Records excerpted from a collection:
____

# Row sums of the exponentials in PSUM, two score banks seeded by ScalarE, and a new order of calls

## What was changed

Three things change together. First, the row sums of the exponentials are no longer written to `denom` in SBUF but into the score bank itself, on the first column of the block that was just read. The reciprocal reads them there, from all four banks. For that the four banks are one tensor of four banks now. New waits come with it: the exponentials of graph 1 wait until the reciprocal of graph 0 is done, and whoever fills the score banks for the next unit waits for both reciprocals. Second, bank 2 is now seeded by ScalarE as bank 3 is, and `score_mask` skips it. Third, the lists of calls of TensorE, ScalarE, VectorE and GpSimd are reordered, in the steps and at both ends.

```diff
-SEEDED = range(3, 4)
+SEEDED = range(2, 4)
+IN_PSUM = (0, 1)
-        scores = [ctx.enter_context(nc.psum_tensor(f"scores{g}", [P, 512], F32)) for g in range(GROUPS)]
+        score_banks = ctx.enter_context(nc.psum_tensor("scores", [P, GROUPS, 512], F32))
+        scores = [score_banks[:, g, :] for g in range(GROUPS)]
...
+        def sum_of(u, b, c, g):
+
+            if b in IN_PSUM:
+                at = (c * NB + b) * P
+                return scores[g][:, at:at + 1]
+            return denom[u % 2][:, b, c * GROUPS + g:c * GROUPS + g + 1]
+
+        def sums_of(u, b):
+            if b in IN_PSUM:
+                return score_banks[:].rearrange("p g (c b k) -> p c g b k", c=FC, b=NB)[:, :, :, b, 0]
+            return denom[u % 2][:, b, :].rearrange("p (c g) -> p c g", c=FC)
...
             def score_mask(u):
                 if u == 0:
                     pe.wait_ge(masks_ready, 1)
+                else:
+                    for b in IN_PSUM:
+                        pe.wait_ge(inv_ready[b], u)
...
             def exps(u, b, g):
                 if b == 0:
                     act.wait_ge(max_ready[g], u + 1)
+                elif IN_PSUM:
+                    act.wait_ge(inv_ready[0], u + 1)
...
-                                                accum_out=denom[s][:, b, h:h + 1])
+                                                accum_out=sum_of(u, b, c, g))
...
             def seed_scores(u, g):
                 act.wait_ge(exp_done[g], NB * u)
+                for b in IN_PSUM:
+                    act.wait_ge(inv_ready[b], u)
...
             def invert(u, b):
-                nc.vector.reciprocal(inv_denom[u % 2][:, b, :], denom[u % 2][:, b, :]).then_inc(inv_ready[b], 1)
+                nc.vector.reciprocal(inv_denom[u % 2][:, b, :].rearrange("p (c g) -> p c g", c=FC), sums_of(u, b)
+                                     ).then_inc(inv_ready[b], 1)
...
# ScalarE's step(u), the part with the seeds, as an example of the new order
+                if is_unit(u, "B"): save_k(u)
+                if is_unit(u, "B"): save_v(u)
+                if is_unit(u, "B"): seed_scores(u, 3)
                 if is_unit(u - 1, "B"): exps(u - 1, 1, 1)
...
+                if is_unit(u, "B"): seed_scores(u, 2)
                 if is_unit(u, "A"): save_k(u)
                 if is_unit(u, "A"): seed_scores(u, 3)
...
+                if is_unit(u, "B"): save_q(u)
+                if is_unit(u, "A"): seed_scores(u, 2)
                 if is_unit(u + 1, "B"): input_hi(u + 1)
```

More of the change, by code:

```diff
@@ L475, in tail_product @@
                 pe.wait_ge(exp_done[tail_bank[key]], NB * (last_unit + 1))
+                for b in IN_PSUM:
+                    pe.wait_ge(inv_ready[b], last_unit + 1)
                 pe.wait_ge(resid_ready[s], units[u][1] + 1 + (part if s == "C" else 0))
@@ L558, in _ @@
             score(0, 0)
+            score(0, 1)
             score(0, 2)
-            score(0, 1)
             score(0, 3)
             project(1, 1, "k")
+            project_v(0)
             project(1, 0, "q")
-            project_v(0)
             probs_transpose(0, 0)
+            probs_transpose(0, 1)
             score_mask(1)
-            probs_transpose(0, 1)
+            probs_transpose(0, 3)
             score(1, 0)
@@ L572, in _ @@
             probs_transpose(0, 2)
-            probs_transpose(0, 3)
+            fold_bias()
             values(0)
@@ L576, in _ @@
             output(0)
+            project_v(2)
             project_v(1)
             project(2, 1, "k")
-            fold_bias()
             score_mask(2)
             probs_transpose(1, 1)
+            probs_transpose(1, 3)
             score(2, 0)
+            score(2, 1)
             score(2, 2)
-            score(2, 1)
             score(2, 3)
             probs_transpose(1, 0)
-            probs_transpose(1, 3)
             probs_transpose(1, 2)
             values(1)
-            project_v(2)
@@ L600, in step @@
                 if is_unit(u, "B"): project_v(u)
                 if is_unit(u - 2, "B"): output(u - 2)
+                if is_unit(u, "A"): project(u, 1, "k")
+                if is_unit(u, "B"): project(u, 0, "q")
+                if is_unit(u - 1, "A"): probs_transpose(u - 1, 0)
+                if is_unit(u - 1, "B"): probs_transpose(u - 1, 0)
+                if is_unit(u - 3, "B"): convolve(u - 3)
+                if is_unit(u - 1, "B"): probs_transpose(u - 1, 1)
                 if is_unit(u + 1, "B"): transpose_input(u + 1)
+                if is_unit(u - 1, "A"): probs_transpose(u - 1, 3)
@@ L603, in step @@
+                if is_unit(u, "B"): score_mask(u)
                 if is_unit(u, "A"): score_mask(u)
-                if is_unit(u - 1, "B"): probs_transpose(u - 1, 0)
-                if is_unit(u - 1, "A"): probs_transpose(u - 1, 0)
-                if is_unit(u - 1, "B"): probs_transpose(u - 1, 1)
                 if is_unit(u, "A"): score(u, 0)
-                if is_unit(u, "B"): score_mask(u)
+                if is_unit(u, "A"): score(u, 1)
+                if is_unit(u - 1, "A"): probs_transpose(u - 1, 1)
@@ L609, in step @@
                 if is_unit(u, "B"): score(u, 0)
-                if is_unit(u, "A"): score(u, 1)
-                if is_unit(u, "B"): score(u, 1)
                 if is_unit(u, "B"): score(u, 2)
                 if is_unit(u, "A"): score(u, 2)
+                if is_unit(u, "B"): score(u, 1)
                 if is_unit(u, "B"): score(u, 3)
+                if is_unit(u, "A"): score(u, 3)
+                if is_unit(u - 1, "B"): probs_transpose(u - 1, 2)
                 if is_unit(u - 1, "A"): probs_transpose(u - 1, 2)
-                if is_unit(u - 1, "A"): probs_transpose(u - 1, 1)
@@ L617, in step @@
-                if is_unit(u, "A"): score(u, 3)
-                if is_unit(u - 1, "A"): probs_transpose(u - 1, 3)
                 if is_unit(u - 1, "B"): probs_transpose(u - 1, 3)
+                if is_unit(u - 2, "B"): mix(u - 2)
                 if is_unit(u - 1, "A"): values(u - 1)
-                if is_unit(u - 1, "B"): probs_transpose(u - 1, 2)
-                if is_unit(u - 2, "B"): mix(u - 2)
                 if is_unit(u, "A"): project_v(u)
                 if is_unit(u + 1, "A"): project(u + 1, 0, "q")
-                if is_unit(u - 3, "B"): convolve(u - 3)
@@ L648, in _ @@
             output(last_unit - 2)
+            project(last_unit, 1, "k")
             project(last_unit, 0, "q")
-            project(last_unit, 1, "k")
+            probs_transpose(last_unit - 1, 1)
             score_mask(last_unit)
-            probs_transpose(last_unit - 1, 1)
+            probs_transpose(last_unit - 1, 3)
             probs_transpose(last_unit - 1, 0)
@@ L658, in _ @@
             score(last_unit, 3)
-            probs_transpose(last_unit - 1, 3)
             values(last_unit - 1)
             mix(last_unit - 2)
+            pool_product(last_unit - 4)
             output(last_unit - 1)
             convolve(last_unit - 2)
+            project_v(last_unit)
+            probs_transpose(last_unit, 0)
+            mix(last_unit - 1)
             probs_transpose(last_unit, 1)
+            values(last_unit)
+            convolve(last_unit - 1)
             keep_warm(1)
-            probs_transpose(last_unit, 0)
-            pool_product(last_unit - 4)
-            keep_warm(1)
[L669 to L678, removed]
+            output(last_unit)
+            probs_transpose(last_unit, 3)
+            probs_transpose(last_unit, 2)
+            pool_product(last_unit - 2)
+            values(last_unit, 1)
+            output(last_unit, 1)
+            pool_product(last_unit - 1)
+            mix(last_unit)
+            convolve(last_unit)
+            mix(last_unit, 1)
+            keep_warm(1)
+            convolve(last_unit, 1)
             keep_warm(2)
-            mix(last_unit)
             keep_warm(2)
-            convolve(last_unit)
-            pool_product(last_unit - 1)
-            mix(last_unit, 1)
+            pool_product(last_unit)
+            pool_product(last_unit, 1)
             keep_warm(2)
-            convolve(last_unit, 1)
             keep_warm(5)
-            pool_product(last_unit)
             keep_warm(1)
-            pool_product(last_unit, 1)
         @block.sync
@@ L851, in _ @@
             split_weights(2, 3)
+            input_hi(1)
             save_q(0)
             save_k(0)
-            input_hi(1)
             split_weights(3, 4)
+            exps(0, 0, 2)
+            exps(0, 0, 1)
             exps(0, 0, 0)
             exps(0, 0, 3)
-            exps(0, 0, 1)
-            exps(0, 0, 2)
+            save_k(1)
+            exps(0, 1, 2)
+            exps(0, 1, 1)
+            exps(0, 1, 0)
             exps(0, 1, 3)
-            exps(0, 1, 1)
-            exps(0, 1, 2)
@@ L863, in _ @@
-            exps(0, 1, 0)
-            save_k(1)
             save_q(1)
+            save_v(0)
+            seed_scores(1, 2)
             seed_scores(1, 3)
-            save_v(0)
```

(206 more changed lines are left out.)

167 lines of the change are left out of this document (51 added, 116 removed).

____

_What is needed_: Which lines above include the word "return"? Pick them out and copy them.

_Reply to the task_:
+                return scores[g][:, at:at + 1]
+            return denom[u % 2][:, b, c * GROUPS + g:c * GROUPS + g + 1]
+                return score_banks[:].rearrange("p g (c b k) -> p c g b k", c=FC, b=NB)[:, :, :, b, 0]
+            return denom[u % 2][:, b, :].rearrange("p (c g) -> p c g", c=FC)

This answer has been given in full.